Stored dataset items

---+---

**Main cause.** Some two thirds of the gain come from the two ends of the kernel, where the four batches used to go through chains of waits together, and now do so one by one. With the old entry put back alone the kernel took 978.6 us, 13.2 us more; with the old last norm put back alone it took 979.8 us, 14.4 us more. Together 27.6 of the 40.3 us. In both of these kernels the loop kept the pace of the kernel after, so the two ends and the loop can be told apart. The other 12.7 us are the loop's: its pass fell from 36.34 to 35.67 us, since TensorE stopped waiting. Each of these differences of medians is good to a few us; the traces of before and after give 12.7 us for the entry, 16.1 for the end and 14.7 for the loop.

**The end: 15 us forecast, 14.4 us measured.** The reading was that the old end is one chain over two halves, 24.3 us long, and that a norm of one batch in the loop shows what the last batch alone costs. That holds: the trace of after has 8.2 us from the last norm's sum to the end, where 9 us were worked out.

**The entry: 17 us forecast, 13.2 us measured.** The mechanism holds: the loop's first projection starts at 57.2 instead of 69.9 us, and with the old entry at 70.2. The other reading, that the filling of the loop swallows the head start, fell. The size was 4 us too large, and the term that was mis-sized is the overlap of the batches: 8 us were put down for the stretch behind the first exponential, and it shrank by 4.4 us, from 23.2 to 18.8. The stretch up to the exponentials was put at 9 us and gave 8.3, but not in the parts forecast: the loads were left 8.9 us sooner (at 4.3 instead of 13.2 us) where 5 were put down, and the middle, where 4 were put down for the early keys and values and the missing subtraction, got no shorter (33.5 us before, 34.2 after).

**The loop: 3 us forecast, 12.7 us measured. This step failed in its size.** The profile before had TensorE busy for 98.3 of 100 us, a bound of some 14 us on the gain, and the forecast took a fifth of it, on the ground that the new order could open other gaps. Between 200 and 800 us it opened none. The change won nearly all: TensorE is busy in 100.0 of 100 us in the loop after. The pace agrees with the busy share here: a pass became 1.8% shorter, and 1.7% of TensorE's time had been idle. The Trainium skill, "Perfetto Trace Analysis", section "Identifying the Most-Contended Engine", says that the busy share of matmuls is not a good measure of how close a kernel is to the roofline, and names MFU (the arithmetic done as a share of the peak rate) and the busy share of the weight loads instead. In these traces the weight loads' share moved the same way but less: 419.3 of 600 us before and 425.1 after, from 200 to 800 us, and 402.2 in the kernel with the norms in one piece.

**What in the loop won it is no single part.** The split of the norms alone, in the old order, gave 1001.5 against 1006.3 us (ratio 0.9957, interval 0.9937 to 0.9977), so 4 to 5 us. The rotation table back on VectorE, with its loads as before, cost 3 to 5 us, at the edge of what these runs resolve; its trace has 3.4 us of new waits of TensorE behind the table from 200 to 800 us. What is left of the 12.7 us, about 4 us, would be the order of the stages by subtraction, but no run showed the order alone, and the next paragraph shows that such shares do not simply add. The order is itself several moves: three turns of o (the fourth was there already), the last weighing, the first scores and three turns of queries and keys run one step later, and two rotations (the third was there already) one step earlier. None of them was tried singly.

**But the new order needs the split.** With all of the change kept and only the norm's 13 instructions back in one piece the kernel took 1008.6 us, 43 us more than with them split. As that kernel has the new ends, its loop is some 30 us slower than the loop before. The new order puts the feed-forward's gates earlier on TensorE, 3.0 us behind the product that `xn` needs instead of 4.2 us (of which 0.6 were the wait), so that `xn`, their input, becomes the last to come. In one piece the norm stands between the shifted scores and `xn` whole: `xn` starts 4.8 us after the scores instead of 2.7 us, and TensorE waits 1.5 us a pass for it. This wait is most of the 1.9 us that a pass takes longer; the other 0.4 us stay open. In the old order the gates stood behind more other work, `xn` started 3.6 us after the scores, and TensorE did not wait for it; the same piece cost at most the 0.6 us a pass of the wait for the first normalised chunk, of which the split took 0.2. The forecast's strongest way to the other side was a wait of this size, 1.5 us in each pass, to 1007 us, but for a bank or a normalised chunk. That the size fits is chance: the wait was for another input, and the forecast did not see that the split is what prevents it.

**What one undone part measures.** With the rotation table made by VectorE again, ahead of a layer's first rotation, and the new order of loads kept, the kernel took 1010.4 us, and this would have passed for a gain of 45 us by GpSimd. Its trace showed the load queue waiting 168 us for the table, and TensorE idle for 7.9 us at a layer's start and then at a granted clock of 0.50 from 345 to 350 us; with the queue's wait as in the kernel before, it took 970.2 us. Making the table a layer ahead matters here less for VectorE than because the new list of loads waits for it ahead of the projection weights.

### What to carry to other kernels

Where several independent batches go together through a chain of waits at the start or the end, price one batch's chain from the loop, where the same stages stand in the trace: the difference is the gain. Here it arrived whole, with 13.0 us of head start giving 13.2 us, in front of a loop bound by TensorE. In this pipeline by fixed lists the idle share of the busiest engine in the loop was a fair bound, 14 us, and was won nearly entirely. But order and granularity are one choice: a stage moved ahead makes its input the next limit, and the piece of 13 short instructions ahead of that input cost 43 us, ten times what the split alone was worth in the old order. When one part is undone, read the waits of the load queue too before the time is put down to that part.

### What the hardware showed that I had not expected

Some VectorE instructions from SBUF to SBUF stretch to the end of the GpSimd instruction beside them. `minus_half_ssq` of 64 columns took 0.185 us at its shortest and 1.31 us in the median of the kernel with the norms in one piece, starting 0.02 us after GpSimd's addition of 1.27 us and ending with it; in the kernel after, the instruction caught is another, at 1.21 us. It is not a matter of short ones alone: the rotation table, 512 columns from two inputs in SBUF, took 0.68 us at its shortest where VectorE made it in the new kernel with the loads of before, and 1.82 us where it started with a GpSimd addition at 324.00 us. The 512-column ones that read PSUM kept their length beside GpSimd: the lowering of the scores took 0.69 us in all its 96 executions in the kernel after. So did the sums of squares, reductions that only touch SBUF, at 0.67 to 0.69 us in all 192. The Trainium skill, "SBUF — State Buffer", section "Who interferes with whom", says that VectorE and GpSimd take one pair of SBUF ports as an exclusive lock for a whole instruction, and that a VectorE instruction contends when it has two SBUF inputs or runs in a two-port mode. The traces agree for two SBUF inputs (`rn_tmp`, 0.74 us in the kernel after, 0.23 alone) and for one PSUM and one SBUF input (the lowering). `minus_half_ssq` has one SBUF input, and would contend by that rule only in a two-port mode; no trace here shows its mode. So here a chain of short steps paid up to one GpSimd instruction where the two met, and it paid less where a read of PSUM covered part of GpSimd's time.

---+---

Across all the records above, find each line with "kernels" in it and copy it.

Answer area:
**Main cause.** Some two thirds of the gain come from the two ends of the kernel, where the four batches used to go through chains of waits together, and now do so one by one. With the old entry put back alone the kernel took 978.6 us, 13.2 us more; with the old last norm put back alone it took 979.8 us, 14.4 us more. Together 27.6 of the 40.3 us. In both of these kernels the loop kept the pace of the kernel after, so the two ends and the loop can be told apart. The other 12.7 us are the loop's: its pass fell from 36.34 to 35.67 us, since TensorE stopped waiting. Each of these differences of medians is good to a few us; the traces of before and after give 12.7 us for the entry, 16.1 for the end and 14.7 for the loop.
### What to carry to other kernels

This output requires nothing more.